Ponzi scheme by any other name is still a ponzi scheme.

www.justsayno.50megs.com/ss.html

Unknown said...

Martin Feldstein argued that Social Security cut saving and private investment in half. But that argument has been debunked. With the world awash in savings, it's hard to claim that Social Security imposes some kind of zero-sum burden on the rest of the economy. When the IRS deducts $900 billion from individual accounts for FICA taxes and deposits $900 billion in the accounts of Social Security beneficiaries, the banking system still has the same amount of deposits. Your position neglects the value of future retirement benefits to current workers (it lets them allocate more to equities, e.g.), discounts the relief that current workers get from having to fund their parents' retirements, and ignores the contribution of Social Security benefits to banks' ability to lend.

Andrew G. Biggs said...

I'm not sure I'd agree with you on Feldstein's conclusion.
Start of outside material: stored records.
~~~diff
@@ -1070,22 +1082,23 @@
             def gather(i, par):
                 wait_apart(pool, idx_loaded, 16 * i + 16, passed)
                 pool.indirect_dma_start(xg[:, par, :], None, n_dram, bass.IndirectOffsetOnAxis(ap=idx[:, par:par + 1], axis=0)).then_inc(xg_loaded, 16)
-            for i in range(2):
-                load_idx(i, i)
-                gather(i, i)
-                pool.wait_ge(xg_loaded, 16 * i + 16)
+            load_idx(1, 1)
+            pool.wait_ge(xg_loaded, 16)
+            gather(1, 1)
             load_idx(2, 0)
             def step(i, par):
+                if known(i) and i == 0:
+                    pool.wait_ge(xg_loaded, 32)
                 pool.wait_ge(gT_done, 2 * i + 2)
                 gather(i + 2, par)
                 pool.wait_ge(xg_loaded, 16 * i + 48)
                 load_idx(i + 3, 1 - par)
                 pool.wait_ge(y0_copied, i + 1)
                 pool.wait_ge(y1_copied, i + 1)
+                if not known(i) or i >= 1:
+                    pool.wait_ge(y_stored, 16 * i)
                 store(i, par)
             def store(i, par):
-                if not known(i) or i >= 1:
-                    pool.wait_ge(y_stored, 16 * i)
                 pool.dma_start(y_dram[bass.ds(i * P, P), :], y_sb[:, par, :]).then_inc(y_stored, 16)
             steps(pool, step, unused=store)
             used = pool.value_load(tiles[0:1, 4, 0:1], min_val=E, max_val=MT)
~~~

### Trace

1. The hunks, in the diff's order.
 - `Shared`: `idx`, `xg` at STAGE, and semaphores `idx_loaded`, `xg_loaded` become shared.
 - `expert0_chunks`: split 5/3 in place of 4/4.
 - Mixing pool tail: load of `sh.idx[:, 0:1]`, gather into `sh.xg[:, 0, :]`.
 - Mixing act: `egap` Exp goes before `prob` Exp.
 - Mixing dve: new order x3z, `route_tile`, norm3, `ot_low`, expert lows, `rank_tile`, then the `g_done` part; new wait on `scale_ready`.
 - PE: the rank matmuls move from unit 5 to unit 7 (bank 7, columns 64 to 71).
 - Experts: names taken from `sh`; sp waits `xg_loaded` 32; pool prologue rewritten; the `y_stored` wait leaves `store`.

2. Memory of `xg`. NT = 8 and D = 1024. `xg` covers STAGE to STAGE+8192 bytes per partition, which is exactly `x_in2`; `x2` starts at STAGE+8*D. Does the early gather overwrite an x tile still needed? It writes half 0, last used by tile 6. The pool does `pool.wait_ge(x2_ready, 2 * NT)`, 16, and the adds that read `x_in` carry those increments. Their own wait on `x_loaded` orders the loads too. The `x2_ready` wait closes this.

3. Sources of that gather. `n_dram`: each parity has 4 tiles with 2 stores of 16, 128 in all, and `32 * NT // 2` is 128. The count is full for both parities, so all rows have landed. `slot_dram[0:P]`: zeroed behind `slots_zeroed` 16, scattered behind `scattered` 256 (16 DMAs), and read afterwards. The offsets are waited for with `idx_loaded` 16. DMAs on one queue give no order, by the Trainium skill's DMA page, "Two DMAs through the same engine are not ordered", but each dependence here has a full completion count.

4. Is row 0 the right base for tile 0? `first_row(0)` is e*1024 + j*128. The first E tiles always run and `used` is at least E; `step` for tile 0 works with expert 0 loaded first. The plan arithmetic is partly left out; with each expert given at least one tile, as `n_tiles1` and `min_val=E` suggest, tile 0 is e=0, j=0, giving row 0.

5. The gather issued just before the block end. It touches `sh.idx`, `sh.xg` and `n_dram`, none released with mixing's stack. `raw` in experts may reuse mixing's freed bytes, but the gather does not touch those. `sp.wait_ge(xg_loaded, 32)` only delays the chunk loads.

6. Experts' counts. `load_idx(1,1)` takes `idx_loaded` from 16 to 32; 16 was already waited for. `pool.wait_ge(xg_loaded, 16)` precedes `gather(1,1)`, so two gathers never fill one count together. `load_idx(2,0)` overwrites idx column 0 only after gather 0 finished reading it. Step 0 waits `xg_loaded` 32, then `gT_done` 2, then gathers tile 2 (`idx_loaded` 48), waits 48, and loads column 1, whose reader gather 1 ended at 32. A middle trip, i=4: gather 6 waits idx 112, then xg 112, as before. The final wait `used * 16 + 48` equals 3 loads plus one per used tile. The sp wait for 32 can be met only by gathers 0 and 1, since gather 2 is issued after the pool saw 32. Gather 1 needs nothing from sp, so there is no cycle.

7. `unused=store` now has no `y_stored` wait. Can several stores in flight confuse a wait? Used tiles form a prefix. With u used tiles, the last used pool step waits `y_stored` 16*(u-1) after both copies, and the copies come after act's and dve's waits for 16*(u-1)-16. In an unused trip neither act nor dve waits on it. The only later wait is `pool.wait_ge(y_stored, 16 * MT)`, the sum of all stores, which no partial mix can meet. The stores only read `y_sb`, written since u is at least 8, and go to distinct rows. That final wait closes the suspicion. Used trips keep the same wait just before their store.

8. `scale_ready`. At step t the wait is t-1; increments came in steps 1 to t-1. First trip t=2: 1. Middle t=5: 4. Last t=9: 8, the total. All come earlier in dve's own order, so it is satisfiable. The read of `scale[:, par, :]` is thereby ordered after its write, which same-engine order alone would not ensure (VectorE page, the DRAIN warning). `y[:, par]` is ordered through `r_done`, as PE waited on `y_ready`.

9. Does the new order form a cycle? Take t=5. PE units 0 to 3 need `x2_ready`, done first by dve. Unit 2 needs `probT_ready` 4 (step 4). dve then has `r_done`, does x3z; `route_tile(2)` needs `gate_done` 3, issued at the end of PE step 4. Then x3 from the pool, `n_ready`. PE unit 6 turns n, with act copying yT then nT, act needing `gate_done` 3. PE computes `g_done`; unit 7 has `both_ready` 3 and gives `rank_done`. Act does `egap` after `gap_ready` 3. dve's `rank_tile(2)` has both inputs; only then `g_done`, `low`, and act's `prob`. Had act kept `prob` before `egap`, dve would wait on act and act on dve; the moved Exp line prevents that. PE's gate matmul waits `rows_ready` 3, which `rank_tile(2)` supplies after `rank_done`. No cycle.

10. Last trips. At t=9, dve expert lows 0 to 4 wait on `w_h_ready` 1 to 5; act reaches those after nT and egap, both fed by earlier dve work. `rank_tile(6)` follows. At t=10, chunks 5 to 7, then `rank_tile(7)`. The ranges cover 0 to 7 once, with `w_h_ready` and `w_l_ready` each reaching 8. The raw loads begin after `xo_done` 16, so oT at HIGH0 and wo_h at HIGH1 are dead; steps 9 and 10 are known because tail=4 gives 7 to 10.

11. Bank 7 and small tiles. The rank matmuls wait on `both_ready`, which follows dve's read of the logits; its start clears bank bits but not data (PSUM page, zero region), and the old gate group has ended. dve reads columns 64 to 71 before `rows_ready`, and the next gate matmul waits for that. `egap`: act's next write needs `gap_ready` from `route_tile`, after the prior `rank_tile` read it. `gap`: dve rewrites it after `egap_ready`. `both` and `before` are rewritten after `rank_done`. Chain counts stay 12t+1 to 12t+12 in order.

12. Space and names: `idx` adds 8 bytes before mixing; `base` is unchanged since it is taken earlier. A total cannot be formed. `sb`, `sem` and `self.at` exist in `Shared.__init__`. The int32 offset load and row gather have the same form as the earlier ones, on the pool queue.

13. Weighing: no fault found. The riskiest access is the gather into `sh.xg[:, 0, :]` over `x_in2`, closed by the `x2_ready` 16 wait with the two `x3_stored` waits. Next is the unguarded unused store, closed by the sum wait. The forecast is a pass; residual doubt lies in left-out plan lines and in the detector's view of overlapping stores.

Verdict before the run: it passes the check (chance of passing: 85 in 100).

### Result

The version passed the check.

Yes, personal savings aren't offset dollar for dollar against accrued Social Security benefits. In particular, low earners don't appear to respond much to changes to Social Security benefits. But middle and upper income earners do appear to respond, offsetting much of Social Security wealth with lower personal savings. I could cite a number of studies, but Bill Gale's for the US finds significant savings offsets of personal savings against DB pension wealth; Rohwedder and Atanasio find significant offsets for the UK, and Lachowska and Myck on pension reforms in Poland.